2. **Granularity of Active Learning:** The size of `questions_per_cycle` affects how frequently the model is retrained and how granular the sample selection process is.
* A **larger `questions_per_cycle`** leads to fewer active learning cycles for a given pool of unlabeled data. The model is retrained less often with larger batches of new data. The acquisition function gets fewer opportunities to update its understanding of the data distribution and uncertainty landscape based on the latest model state.
* A **smaller `questions_per_cycle`** leads to more active learning cycles. The model is retrained more often with smaller batches of new data. The acquisition function can more frequently leverage the current state of the model to select the *most* informative samples available at that precise moment, potentially leading to a more efficient exploration of the uncertain regions of the data space.

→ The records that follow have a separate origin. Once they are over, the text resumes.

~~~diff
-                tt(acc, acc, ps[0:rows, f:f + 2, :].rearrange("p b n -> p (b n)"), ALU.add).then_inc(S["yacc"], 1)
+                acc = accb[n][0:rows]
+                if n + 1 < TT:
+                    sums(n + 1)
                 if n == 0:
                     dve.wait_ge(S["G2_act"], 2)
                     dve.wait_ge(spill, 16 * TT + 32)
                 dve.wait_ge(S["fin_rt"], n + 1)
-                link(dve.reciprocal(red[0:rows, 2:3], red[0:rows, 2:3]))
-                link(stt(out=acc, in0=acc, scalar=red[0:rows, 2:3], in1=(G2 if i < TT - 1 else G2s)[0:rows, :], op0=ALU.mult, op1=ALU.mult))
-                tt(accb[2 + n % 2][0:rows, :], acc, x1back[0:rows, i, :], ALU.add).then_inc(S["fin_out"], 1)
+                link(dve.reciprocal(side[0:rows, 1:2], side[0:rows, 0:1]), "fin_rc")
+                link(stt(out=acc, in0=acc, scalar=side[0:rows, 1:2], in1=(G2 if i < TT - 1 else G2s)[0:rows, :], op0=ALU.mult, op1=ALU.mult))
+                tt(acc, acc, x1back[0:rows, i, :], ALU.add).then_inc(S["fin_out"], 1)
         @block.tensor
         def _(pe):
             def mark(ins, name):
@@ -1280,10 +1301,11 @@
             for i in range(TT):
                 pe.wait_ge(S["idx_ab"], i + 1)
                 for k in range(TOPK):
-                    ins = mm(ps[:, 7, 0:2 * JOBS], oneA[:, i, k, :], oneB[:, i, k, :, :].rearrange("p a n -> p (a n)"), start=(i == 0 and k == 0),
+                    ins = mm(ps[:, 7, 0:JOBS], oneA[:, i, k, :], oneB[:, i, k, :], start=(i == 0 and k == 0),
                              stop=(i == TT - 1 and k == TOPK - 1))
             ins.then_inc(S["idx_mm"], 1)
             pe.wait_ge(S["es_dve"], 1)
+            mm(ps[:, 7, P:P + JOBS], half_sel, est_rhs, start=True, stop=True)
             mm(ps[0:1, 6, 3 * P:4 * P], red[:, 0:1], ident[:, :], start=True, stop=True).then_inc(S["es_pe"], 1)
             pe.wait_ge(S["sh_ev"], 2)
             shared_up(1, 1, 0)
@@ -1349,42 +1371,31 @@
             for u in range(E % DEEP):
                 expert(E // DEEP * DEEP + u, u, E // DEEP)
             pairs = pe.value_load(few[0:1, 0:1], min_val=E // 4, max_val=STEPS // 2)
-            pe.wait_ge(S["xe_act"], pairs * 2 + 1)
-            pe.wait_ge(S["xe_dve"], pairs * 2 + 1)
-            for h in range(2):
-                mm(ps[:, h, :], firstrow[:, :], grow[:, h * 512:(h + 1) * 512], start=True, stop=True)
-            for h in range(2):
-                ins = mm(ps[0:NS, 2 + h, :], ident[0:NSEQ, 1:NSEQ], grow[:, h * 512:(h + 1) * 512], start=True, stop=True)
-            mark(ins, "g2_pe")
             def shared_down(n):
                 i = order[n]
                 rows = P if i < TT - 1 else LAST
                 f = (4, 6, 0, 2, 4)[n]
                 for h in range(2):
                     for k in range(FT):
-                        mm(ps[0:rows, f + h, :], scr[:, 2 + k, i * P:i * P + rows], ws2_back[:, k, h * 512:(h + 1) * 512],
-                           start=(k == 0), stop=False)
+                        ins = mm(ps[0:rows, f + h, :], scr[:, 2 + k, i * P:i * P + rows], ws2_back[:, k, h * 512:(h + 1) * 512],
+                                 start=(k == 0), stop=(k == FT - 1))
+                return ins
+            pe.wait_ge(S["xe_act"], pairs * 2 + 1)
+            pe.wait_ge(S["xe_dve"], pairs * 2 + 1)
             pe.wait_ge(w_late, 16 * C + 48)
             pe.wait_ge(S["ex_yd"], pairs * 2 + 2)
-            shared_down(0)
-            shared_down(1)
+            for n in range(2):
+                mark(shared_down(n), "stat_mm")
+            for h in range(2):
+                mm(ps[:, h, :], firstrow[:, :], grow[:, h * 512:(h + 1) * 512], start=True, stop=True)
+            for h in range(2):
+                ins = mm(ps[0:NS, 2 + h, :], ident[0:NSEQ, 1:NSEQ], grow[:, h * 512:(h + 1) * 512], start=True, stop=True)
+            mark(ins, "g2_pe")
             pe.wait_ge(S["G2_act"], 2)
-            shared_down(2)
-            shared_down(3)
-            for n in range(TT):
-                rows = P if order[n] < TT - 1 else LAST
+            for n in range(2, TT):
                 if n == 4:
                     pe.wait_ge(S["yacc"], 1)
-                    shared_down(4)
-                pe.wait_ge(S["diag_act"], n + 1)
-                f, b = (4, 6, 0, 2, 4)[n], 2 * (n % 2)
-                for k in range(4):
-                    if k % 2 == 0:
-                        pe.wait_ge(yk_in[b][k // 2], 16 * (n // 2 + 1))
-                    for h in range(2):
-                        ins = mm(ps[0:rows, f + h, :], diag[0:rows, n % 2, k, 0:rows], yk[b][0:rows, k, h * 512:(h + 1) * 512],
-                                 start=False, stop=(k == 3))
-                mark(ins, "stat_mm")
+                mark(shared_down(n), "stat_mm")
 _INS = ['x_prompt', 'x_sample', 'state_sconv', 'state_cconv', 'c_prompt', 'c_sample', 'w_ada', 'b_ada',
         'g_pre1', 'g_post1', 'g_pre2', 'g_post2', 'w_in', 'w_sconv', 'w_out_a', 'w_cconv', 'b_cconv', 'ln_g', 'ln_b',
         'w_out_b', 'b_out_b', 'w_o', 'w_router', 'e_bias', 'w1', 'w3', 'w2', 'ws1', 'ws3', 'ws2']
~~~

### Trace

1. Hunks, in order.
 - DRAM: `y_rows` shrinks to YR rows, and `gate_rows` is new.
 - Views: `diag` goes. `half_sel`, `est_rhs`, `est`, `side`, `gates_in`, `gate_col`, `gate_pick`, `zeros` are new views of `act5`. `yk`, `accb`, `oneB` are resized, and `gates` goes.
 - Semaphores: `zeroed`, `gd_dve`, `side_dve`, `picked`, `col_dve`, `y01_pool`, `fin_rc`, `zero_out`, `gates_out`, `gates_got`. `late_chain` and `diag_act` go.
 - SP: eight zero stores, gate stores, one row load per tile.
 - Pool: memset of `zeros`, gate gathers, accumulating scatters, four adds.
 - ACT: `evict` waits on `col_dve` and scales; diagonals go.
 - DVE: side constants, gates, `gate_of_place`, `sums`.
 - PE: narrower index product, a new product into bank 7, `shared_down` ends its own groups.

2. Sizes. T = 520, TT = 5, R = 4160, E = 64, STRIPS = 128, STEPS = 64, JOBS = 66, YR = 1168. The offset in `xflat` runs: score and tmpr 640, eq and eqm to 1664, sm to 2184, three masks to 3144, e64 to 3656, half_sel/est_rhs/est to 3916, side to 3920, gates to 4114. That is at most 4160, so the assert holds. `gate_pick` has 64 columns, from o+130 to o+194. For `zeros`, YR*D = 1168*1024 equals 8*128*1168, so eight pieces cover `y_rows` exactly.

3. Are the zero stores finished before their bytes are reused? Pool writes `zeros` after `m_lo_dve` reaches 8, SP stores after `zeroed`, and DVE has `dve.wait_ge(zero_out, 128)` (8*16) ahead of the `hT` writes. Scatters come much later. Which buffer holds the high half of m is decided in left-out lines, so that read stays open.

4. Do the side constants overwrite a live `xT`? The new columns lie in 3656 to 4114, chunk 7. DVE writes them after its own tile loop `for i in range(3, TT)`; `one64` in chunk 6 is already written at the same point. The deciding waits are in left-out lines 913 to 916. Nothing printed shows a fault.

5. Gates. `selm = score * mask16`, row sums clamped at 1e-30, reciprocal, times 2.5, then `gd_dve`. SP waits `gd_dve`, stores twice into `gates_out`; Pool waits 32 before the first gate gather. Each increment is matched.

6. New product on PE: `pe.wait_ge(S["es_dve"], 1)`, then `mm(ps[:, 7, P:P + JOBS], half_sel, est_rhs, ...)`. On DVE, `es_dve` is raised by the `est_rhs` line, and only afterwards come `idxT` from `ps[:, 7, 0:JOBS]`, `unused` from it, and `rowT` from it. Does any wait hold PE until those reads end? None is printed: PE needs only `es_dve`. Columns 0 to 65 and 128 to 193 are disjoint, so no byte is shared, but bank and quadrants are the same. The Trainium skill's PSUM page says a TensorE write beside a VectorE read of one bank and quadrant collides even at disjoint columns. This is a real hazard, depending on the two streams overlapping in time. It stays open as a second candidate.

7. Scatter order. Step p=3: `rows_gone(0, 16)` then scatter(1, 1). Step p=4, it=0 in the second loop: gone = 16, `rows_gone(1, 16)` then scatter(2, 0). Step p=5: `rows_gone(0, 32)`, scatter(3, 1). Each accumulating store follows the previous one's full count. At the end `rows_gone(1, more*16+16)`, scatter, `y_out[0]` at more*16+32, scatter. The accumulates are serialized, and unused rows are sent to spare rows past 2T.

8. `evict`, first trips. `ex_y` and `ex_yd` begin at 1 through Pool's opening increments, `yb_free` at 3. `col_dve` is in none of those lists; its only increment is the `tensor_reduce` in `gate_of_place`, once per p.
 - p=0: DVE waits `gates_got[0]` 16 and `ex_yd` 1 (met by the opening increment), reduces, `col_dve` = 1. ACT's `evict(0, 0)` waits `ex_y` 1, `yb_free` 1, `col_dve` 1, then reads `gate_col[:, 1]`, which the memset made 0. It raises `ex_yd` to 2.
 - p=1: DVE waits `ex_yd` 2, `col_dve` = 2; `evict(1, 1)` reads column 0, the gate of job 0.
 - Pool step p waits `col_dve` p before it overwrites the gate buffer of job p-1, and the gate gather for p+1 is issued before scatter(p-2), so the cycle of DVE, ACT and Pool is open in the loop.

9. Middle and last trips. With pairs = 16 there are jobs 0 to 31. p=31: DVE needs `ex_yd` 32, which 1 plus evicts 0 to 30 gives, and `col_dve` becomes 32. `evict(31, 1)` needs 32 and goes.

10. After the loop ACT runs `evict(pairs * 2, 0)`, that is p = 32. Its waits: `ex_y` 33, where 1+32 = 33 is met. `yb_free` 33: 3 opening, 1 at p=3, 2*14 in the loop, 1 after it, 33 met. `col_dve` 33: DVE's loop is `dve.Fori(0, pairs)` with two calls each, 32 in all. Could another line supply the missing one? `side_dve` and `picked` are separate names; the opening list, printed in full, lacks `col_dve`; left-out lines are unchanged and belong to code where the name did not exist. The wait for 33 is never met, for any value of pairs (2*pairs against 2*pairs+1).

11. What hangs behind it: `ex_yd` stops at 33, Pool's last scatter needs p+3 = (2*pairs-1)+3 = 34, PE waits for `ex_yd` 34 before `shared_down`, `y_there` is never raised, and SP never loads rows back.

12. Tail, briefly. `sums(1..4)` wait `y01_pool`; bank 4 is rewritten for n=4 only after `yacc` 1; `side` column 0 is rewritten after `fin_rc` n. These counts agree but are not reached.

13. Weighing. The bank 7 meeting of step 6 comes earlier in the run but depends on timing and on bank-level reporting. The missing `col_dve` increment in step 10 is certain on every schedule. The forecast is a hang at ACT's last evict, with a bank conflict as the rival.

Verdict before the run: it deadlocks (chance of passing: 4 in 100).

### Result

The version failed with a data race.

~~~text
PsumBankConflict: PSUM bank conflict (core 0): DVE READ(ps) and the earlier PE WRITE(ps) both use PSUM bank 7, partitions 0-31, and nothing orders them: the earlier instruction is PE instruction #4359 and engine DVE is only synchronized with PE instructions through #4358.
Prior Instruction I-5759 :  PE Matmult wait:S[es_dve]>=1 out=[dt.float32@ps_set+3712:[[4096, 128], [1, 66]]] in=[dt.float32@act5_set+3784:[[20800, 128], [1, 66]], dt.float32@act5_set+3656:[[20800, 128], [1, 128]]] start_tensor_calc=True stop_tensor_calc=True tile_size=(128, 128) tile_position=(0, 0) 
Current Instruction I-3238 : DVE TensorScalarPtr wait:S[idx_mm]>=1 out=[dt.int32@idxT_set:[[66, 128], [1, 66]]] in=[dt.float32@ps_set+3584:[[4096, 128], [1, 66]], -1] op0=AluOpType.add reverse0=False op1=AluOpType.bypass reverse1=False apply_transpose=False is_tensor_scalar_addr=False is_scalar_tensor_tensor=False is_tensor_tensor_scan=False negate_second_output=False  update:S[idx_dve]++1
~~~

3. **Impact on Accuracy:**
* **Speed of initial convergence:** A **larger `questions_per_cycle`** will generally lead to faster initial improvements in accuracy because the model receives a larger influx of new labeled data in the early stages. It might reach a moderate level of accuracy quickly.
* **Potential for peak accuracy:** A **smaller `questions_per_cycle`** *can* potentially lead to a higher *final* or *peak* accuracy, especially if the acquisition function is effective. By querying fewer, potentially more impactful samples in each step, the active learning process can guide the model's learning more strategically. This fine-grained approach might help the model learn critical distinctions or cover diverse uncertain regions more effectively over many cycles, compared to adding a larger, potentially less curated batch.
* **Computational cost:** Retraining the model is often the most expensive part of an active learning cycle. A **larger `questions_per_cycle`** means fewer retraining steps are needed to consume the unlabeled pool, which can be computationally more efficient overall, despite training on larger datasets in each step. A **smaller `questions_per_cycle`** requires more retraining steps, increasing computational cost but potentially improving the efficiency of data acquisition itself (getting more "bang for your buck" in terms of information gain per labeled sample).
In summary, `questions_per_cycle` represents a trade-off between the speed of reaching a certain accuracy level and the potential to achieve a higher maximum accuracy through more strategic, iterative sample selection.
* **Higher `questions_per_cycle`**: Faster, less granular selection, potentially lower peak accuracy.
* **Lower `questions_per_cycle`**: Slower, more granular selection, potentially higher peak accuracy (if acquisition is good), but higher computational cost due to more retraining steps.